La Commission rappelle que, tant que le processus de décolonisation n’a pas été mené à son terme, la France demeure tenue, au regard du droit international et des résolutions des Nations Unies, de garantir la consultation libre, préalable et éclairée de la population kanak à chaque étape déterminante de l’avenir politique et institutionnel du territoire.
Des inégalités structurelles persistantes et documentées
La crise de 2024 s’inscrit dans un contexte socio-économique profondément inégalitaire. Les données disponibles sont sans équivoque :
- 32,5 % des Kanaks vivent sous le seuil de pauvreté, contre 9 % pour le reste de la population.
- Seuls 4,4 % des actifs occupés kanak sont des cadres, contre 15,7 % pour les actifs non-kanak.
- Le niveau de vie médian des ménages non-kanak est deux fois plus important que celui des ménages kanaks.
- Seuls 8 % des kanak ont accès à l’enseignement supérieur, contre 54 % des Européens.
Ces inégalités se reflètent également dans le champ pénitentiaire : les kanak représentent entre 90 à 95 % de la population carcérale, alors qu’ils ne constituent que 39 à 43 % de la population totale.
Pour la CNCDH, ces écarts traduisent un défaut persistant d’égalité réelle et la survivante de logiques discriminatoires structurelles.
Une réponse sécuritaire contestée et une justice mise à l’épreuve
La CNCDH fait état de nombreux témoignages évoquant des usages excessifs de la force, des mauvais traitements et des violences, y compris à l’encontre des mineurs.
Le Comité des droits de l’homme et le Comité contre la torture des Nations Unies ont exprimé leurs préoccupations à ce sujet.

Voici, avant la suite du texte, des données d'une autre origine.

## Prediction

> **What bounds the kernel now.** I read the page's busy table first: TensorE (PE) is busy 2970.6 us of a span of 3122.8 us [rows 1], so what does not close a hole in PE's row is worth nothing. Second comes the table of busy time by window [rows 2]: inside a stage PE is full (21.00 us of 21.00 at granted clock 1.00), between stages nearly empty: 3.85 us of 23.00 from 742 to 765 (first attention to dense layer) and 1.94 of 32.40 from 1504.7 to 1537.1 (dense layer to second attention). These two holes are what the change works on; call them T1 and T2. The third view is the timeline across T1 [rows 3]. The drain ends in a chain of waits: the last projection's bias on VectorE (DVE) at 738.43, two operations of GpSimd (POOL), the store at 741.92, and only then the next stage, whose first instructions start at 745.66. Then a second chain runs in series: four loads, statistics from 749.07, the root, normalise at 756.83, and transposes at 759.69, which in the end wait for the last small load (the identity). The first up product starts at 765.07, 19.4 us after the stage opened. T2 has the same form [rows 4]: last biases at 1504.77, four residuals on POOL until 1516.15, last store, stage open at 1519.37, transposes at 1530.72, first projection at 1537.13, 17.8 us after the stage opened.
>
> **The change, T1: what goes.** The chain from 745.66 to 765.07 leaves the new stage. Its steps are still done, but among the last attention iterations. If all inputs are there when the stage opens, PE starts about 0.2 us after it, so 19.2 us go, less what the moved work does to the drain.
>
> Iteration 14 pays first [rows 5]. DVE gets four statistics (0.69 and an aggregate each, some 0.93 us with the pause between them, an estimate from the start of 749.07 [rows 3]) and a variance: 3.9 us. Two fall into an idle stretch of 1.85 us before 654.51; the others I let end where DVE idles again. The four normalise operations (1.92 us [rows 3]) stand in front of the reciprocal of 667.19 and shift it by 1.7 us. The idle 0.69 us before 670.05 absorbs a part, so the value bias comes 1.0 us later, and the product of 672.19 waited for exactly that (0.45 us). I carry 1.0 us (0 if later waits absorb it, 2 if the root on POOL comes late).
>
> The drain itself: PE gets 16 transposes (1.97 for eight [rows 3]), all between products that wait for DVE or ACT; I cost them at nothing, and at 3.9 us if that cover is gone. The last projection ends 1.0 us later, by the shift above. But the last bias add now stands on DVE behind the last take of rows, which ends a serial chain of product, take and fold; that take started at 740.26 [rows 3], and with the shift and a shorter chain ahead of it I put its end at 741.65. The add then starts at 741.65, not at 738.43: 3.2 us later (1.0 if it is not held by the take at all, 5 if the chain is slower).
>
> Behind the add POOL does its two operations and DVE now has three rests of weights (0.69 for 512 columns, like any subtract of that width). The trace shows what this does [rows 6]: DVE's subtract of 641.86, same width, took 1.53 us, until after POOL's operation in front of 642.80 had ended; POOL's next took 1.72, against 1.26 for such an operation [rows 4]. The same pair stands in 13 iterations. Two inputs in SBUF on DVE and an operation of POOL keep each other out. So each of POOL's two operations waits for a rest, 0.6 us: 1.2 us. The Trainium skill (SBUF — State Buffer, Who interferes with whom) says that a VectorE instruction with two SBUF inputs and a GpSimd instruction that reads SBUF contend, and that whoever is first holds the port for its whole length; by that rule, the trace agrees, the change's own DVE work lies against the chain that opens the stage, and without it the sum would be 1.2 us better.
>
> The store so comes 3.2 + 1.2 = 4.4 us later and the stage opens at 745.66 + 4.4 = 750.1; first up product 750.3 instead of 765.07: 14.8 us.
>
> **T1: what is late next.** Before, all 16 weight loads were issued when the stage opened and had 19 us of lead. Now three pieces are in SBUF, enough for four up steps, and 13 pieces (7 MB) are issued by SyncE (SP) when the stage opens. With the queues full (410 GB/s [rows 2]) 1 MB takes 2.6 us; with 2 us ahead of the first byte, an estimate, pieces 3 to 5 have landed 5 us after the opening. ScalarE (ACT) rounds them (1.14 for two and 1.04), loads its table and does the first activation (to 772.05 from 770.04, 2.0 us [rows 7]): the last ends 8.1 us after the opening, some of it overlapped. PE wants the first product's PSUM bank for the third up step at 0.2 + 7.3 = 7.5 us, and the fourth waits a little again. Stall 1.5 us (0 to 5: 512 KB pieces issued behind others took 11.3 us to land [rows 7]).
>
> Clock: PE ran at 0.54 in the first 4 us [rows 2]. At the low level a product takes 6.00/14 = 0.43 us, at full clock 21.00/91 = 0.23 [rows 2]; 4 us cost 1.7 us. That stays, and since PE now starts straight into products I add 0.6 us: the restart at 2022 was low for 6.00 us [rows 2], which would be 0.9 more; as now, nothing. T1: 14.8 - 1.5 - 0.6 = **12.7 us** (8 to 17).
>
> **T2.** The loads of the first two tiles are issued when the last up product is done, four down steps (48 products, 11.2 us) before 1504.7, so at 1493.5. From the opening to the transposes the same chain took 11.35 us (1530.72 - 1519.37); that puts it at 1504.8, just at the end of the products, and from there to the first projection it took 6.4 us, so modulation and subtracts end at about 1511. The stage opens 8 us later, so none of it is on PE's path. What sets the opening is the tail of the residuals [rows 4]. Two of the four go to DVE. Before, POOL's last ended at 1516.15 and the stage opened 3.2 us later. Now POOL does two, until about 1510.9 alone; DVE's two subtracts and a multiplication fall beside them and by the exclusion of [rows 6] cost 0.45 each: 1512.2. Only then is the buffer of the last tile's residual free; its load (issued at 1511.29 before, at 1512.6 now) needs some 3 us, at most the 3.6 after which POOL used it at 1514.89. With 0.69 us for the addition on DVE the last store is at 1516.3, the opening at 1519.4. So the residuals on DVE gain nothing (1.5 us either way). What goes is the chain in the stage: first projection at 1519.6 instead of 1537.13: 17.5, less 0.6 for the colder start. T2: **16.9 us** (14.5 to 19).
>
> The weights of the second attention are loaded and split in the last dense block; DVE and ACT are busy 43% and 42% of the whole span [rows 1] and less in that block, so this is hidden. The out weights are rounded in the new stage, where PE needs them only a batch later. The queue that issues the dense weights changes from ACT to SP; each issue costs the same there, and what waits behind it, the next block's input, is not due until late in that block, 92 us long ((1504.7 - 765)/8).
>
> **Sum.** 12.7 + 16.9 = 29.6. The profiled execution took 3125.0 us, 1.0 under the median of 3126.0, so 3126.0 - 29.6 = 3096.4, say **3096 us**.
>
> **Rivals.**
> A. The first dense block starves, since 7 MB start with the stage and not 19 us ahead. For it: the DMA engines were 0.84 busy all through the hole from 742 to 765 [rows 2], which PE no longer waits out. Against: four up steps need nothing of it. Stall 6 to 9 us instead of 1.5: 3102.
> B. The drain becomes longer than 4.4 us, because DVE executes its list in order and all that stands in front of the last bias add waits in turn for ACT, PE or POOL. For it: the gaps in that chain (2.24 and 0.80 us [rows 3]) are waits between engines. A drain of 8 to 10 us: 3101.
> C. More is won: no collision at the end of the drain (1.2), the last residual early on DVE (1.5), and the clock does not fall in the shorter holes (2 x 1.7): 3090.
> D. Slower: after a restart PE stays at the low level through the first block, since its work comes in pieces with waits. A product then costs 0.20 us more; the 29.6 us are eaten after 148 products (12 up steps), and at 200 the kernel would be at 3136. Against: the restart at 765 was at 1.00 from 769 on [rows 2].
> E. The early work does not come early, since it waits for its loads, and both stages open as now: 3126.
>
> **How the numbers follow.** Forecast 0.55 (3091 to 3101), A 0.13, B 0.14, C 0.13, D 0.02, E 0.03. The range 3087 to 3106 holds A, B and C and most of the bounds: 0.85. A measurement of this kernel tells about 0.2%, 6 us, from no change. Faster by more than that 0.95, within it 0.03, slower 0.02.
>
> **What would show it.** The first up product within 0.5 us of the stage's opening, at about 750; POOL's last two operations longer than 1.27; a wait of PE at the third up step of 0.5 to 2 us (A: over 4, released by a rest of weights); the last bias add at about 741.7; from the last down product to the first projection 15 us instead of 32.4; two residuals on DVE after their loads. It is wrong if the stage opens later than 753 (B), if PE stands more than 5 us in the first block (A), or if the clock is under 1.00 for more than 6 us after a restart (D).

Par ailleurs, la Commission relève que les mesures judiciaires prises à la suite des évènements ont concerné quasi exclusivement la population kanak, soulevant des interrogations sur les biais possiblement à l’œuvre dans le travail judiciaire.
La CNCDH appelle à la mise en place d’enquêtes indépendantes relatives aux allégations impliquant les forces de l’ordre lors des évènements de 2024, seules à même d’établir les faits et de restaurer la confiance dans les institutions.
Une situation carcérale préoccupante
Les conditions de détention en Nouvelle-Calédonie apparaissent particulièrement dégradées : surpopulation carcérale, vétusté des établissements, insuffisance des effectifs et atteinte à la dignité des personnes détenues.
La CNCDH s’inquiète en outre du transfert, sans consentement préalable, de plusieurs dizaines de détenus kanak vers la France hexagonale, une pratique dénoncée par le Comité des droits de l’homme comme contraire aux droits fondamentaux. La Commission demande des mesures immédiates pour garantir le respect des droits des personnes détenues et le retour des personnes transférées.
Mettre un terme aux mesures de rétorsion collectives
Enfin, la CNCDH dénonce diverses dispositions prises à la suite de la crise de 2024 qui s’apparentent à des mesures de rétorsion collective, notamment des mesures relatives à l’aide médicale, aux bourses scolaires et aux logements locatifs publics.
Celles-ci, qui frappent des populations déjà fragilisées, sont jugées contraires aux droits sociaux fondamentaux et doivent cesser sans délai.
Face à ces différents constats, la CNCDH formule cinq recommandations à l’attention des pouvoirs publics pour une sortie durable de la crise. Seule une approche fondée sur le respect des droits humains permettra de restaurer durablement la confiance et la paix en Nouvelle-Calédonie.